Content starts

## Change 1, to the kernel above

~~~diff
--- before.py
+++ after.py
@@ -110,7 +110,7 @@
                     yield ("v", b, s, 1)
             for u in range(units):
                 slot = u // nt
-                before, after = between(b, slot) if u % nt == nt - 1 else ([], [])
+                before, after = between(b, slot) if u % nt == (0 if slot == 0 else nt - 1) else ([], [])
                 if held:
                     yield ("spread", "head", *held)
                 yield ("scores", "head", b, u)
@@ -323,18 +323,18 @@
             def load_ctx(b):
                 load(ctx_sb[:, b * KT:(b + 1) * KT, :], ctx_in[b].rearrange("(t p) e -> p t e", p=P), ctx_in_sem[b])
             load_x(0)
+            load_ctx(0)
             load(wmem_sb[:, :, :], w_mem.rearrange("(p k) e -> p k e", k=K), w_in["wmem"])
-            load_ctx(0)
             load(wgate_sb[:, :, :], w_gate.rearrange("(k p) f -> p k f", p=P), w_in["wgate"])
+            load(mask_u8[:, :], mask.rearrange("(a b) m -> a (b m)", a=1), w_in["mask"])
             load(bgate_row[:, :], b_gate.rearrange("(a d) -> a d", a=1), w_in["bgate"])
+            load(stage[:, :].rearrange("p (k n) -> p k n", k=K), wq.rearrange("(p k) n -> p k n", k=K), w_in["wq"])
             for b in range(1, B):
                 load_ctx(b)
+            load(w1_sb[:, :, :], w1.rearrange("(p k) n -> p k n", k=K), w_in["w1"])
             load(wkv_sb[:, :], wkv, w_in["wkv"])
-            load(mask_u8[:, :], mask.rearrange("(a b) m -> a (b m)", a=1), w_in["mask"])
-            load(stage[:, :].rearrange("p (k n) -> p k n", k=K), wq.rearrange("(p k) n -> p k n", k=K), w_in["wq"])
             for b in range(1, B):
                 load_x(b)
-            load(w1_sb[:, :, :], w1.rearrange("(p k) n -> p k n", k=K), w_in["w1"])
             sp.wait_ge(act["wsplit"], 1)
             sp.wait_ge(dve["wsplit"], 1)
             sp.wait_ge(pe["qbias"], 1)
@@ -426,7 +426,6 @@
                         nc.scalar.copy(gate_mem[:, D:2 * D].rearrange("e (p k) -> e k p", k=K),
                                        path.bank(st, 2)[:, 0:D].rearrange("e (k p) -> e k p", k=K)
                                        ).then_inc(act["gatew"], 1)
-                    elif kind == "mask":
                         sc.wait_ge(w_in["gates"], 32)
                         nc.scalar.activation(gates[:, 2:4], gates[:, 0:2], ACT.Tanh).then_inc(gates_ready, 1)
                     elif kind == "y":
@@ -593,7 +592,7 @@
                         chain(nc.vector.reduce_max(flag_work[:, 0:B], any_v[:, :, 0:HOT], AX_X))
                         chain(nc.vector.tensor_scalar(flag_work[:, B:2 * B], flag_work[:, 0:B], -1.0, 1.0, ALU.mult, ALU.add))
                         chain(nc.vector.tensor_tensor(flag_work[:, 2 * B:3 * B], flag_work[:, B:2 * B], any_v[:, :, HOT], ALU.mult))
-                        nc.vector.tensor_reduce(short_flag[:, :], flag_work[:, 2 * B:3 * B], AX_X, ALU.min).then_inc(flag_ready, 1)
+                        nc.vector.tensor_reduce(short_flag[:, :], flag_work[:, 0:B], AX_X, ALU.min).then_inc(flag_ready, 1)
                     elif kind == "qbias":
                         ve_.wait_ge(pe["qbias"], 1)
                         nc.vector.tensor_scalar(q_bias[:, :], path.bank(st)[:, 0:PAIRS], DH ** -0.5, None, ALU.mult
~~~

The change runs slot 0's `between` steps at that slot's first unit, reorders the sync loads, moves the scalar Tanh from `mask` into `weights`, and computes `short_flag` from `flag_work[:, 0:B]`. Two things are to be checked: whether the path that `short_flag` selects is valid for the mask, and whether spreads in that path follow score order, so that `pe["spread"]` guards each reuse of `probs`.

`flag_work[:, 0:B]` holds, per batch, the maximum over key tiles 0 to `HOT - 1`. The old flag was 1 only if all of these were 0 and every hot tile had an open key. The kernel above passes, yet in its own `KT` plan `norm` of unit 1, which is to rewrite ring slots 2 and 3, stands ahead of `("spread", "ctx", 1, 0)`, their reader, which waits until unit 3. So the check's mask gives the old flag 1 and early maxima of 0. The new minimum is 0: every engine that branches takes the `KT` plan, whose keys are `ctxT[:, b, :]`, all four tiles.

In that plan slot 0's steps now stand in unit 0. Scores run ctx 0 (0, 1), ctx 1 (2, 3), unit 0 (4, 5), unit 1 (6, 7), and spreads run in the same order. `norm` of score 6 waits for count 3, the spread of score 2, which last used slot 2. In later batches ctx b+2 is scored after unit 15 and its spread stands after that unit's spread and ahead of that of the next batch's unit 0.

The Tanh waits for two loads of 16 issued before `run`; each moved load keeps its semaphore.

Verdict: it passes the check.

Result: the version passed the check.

Content ends

Exercise description: Could you state how many lines in the listing include the string "spreads"? Only the number is wanted.

Result of this task: 2